Интуицию Бергсон трактует как некую сверхспособность видения путем все более и полного углубления в себя. Поскольку подвластная интеллекту наука направлять интуицию не может, то миссию эту должно выполнить художественное творчество. Сущность, замысел жизни ускользает от разума: «Этот-то замысел и стремится схватить художник, проникая путем известного рода симпатии внутрь предмета, понижая путем интуиции тот барьер, который воздвигает пространство между нами и моделью» 414. Противопоставляя интуицию интеллекту, Бергсон «запрещает» ей прибегать к помощи разума: опорой ей должен служить инстинкт. Инстинкт, по мнению Бергсона, мог бы стать и основой философии, если бы удалось научить его правильно использовать: «Если бы проснулось дремлющее в нем сознание, если бы он направился вовнутрь, на познание, вместо того чтобы идти вовне, в действие, если бы умели его спрашивать и если бы он мог нам отвечать, — он открыл бы нам самые сокровенные тайны жизни» 415.
Искусство объявлено единственным средством миропонимания. Основанное на интуиции художественное творчество Бергсон представляет мистическим иррациональным актом постижения бытия. Художественное творчество рассматривается не как осознанное художником отражение действительности, а как создание самостоятельной, не зависимой от внешнего мира системы, заключающей в себе высший, совершенный порядок, стоящий над хаосом действительности. Бергсон ставит искусство над действительностью, проецирует искусство на жизнь. Объектом творчества становится внутренний мир художника, и проблема заключается в том, как «извлечь» из глубин человеческой души характеристики подлинного бытия. Это изменение онтологических оснований искусства, перенесение интересов художника из внешнего мира во внутренний, субъективный мир, комментируют авторитетные для нас авторы. Х. Ортега-и-Гассет пишет, что «от изображения предметов перешли к изображению идей: художник ослеп для внешнего мира и повернул свой зрачок вовнутрь, в сторону субъективного ландшафта» 416.

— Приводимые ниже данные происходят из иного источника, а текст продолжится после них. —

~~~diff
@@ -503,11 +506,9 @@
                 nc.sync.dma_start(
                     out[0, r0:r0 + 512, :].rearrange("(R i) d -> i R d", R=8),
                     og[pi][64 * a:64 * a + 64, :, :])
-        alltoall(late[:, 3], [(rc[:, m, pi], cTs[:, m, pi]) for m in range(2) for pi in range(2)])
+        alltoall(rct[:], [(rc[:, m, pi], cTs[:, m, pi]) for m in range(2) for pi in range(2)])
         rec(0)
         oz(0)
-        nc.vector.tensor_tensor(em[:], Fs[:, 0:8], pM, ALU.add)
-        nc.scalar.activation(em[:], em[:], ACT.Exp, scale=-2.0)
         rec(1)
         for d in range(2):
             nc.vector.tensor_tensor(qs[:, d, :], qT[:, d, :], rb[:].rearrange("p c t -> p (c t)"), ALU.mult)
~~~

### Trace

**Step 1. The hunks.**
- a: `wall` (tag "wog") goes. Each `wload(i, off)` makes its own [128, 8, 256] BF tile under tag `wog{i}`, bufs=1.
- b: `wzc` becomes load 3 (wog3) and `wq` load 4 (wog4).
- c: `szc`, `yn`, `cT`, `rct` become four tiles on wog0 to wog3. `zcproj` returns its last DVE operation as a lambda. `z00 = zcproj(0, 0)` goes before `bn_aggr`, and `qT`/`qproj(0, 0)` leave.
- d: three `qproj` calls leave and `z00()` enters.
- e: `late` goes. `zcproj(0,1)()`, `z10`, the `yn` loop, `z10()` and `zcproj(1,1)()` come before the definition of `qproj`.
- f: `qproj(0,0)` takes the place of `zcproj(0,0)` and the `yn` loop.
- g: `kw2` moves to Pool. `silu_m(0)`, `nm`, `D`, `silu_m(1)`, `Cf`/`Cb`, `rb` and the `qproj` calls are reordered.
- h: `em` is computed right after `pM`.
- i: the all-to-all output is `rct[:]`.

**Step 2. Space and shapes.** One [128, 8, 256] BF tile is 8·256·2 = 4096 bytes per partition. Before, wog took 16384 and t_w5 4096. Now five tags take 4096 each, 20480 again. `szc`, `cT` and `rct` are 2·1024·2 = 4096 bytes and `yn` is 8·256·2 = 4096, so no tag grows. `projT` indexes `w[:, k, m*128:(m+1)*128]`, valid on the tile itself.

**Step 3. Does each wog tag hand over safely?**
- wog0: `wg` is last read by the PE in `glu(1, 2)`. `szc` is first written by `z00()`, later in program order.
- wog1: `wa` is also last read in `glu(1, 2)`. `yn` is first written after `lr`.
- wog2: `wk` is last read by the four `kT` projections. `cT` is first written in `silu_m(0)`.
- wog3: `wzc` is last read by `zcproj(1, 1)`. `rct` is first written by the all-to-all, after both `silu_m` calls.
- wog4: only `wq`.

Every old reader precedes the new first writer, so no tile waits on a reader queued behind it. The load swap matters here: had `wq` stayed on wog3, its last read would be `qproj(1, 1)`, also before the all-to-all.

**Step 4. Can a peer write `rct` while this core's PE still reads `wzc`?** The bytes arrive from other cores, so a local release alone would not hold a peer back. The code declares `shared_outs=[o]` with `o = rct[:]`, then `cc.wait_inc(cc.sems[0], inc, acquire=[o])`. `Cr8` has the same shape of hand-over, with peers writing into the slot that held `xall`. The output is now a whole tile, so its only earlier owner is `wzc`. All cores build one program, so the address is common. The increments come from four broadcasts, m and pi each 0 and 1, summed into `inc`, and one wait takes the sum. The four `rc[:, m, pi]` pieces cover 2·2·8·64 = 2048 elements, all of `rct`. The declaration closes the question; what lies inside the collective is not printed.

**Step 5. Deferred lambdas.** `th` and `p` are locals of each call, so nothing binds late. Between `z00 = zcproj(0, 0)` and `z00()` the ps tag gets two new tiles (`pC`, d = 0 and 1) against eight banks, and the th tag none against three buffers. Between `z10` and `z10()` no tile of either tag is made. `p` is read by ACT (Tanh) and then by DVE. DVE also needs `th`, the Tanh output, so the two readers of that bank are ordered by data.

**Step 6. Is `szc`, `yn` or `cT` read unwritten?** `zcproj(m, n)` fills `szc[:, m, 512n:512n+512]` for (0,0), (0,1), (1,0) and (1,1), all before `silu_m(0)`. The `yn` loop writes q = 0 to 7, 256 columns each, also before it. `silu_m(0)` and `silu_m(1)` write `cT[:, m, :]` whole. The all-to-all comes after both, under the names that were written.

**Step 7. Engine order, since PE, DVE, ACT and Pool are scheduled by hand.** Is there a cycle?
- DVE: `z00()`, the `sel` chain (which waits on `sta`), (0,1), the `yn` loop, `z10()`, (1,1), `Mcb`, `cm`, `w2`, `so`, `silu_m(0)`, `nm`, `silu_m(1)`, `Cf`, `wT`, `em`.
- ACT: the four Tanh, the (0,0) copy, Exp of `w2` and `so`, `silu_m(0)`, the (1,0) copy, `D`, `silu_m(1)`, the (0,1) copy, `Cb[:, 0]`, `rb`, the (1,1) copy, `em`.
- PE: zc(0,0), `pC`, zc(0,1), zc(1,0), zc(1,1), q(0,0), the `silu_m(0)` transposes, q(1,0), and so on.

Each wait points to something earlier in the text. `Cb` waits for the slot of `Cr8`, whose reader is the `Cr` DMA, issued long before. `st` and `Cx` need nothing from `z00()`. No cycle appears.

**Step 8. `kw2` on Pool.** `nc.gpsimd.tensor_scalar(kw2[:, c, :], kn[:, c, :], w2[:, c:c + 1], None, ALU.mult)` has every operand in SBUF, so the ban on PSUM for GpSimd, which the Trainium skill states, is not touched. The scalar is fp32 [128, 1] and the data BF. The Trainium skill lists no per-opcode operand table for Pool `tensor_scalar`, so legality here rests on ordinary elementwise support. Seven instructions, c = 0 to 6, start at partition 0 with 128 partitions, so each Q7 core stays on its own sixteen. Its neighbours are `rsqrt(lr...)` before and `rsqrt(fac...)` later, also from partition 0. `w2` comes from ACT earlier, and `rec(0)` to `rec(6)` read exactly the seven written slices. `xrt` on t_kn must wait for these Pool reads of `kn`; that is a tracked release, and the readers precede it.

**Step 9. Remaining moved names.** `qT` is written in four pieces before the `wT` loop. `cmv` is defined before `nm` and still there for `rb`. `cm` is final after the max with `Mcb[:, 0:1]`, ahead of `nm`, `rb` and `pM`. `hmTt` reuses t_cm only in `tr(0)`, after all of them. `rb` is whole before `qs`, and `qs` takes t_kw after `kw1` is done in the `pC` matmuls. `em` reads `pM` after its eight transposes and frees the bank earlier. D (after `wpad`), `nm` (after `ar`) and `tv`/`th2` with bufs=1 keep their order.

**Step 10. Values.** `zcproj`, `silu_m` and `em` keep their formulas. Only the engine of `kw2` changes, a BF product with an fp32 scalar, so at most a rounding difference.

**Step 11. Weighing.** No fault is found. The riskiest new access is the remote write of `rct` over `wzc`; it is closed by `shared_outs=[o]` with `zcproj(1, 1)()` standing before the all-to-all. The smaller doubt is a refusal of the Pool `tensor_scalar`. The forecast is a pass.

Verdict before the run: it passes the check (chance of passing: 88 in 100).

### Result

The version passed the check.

Бергсон счел нужным назвать один-единственный критерий, который должен определять принадлежность произведения к области искусства. Критерий этот — новизна, которая понималась им как нечто непредвиденное, как изобретение нами в действительности не существующего. Новизна определяется для него случайностью. Именно в случайном философ пытается найти художественную ценность произведения.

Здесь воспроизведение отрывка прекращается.